---- Exercise input
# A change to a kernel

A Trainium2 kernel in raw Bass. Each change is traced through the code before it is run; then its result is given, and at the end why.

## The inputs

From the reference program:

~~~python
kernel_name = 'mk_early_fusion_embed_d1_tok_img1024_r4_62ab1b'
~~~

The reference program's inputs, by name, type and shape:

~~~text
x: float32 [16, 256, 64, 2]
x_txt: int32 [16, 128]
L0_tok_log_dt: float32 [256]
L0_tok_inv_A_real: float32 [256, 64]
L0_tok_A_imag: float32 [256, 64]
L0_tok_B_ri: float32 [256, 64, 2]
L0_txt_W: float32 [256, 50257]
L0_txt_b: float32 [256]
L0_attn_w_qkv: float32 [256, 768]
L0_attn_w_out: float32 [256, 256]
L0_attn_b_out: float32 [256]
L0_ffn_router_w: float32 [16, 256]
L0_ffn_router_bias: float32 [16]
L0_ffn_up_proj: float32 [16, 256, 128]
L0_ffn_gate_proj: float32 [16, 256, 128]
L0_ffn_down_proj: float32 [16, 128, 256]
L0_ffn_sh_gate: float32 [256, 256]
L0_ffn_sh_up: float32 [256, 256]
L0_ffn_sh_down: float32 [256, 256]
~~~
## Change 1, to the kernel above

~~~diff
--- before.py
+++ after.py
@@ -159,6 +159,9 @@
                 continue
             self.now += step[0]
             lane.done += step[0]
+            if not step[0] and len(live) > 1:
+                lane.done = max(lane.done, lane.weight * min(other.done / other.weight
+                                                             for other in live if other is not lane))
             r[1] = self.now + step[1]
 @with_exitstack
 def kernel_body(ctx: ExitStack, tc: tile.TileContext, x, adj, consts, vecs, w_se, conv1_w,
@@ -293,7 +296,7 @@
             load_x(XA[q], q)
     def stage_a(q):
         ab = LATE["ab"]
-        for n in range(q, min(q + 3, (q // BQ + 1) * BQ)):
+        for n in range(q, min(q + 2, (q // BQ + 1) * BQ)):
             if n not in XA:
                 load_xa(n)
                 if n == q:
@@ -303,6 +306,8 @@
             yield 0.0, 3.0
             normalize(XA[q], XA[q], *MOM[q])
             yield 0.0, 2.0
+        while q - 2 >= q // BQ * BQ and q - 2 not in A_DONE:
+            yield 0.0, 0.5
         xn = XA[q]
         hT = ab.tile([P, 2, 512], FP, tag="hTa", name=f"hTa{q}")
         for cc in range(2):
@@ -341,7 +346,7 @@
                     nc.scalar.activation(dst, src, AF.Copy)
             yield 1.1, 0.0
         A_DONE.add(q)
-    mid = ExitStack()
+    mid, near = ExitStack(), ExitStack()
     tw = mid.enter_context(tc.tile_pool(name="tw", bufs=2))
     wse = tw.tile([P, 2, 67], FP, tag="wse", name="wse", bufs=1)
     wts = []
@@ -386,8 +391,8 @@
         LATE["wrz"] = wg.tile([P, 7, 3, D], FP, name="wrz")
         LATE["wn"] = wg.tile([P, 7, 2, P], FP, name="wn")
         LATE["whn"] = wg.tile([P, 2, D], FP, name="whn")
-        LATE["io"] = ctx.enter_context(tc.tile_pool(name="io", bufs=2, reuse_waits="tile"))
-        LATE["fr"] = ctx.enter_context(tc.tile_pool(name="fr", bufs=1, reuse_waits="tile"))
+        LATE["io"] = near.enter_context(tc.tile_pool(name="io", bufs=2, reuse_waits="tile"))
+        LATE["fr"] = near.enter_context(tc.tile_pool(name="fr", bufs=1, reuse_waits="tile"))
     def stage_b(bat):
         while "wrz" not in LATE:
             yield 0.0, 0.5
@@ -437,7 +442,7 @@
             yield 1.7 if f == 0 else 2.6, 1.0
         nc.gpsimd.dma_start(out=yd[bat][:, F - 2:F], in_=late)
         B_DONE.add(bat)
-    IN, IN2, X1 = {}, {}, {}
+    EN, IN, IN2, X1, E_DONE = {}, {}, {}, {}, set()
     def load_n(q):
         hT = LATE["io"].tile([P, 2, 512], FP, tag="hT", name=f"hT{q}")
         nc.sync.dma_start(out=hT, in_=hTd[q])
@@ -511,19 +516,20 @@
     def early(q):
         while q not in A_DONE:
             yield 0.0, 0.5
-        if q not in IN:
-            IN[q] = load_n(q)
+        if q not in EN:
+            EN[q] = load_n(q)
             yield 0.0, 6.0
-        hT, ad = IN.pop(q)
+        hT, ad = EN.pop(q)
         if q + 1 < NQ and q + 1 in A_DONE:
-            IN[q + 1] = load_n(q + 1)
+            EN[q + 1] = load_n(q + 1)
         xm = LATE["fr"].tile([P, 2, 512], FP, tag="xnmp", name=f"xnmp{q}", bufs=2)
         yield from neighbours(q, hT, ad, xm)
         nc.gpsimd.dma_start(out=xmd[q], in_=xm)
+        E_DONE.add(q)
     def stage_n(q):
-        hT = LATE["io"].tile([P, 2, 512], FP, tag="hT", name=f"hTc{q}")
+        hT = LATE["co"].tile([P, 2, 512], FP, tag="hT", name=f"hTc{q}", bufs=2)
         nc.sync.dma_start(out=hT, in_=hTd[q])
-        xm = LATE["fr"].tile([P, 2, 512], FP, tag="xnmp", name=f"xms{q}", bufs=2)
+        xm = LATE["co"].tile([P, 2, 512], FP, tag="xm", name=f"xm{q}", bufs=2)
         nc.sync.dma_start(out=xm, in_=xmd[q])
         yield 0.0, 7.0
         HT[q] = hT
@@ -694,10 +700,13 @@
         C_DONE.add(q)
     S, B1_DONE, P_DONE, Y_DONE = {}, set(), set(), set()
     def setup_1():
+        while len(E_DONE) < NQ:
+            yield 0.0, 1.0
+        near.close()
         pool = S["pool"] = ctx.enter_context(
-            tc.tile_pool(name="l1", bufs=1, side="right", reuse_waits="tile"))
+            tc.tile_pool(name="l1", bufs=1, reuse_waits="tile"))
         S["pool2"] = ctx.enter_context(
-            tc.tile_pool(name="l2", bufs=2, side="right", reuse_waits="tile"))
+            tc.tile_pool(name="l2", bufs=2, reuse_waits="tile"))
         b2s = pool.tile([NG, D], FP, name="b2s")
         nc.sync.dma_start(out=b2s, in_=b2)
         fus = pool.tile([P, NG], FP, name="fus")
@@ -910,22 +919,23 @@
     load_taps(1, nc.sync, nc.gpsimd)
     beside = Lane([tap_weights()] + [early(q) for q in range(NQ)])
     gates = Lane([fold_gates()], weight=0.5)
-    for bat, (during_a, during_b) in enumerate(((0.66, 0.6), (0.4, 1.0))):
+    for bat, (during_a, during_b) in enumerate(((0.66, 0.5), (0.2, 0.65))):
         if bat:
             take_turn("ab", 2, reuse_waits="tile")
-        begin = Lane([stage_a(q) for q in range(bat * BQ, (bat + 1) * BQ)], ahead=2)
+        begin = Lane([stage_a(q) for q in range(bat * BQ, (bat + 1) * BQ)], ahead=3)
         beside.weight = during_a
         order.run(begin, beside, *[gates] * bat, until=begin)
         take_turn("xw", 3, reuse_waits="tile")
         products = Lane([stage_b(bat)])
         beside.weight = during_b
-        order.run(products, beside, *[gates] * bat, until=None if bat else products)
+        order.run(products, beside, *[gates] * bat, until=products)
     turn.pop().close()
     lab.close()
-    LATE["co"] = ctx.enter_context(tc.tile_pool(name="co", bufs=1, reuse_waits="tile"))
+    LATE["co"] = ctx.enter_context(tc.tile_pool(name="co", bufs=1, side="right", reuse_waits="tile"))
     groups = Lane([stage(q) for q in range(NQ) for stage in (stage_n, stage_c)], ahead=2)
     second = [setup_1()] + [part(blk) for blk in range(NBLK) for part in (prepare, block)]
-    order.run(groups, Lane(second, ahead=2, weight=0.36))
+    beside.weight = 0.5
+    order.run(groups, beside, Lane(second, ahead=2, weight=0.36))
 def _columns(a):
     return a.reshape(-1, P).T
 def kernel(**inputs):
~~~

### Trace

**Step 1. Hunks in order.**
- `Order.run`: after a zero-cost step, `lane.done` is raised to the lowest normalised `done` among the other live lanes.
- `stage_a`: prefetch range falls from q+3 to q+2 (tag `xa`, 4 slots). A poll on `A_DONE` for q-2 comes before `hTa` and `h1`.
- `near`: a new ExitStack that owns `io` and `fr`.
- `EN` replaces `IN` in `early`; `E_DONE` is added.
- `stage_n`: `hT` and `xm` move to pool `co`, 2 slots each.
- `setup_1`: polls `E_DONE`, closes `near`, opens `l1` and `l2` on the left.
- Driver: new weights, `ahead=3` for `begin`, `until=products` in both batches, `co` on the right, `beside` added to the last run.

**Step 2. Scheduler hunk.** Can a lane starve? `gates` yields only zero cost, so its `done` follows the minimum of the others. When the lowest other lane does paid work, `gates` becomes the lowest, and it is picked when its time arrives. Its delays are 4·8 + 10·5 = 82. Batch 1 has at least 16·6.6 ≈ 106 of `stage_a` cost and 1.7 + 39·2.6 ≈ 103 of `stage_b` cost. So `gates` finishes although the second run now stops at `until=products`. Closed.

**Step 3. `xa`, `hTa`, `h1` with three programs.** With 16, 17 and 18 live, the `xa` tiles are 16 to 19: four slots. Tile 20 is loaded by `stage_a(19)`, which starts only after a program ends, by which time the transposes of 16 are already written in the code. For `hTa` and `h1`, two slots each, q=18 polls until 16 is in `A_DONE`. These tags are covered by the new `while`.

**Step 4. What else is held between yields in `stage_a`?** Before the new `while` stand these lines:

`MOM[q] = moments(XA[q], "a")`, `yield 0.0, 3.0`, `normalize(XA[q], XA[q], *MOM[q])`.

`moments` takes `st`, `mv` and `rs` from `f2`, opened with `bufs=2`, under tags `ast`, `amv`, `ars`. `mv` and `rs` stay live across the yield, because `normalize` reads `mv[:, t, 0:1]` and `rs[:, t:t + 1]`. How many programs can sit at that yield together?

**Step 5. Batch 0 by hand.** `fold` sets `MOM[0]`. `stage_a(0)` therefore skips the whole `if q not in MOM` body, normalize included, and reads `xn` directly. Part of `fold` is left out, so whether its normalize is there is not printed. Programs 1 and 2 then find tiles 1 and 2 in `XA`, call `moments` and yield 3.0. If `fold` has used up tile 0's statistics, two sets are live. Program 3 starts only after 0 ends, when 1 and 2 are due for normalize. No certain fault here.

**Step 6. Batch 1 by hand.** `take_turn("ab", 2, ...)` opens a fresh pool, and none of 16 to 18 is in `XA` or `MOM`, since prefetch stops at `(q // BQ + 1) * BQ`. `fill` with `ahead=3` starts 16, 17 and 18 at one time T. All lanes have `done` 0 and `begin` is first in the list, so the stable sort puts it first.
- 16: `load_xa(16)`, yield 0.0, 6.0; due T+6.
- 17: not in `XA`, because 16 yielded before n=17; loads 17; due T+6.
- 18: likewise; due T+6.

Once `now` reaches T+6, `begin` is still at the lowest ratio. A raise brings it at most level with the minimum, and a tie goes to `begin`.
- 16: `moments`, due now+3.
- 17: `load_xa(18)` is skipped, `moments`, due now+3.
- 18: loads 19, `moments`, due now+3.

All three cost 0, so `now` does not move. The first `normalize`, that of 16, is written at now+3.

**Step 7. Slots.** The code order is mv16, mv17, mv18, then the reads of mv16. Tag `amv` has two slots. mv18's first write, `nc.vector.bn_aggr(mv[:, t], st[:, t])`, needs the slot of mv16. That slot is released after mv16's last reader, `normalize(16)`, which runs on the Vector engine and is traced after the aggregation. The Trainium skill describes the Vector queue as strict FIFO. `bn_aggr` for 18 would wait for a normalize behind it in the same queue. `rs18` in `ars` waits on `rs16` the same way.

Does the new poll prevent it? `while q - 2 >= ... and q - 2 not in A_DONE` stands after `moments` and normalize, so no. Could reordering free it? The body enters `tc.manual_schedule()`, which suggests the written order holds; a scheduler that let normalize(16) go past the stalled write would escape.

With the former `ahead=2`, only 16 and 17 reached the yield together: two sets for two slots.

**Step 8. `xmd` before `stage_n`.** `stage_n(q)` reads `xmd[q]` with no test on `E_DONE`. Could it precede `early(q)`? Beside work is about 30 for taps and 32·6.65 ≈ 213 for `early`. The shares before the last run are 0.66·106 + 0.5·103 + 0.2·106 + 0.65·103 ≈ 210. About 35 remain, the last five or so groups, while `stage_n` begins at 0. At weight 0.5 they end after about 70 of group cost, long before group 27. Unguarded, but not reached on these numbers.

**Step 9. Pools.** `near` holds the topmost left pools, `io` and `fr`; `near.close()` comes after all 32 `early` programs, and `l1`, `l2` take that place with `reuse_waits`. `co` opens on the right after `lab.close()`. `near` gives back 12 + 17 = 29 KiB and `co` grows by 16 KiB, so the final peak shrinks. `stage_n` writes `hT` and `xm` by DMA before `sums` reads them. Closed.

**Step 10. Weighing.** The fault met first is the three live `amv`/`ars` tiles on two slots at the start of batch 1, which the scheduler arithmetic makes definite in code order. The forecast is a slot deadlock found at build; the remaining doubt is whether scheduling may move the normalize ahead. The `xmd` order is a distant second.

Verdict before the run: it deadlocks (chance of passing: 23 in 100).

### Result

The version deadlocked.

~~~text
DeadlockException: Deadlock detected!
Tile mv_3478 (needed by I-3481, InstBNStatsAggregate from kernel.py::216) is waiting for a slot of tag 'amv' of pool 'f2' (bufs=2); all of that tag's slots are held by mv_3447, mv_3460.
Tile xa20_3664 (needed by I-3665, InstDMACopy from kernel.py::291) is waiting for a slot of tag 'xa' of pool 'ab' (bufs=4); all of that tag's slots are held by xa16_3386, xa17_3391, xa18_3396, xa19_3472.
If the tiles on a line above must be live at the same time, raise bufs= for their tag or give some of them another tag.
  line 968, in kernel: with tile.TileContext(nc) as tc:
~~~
--------
Your instructions:
I need exact copies of the lines from the one holding "line 968, in" through the end of the records above, and nothing beyond them.

Solution to the problem:
  line 968, in kernel: with tile.TileContext(nc) as tc:
~~~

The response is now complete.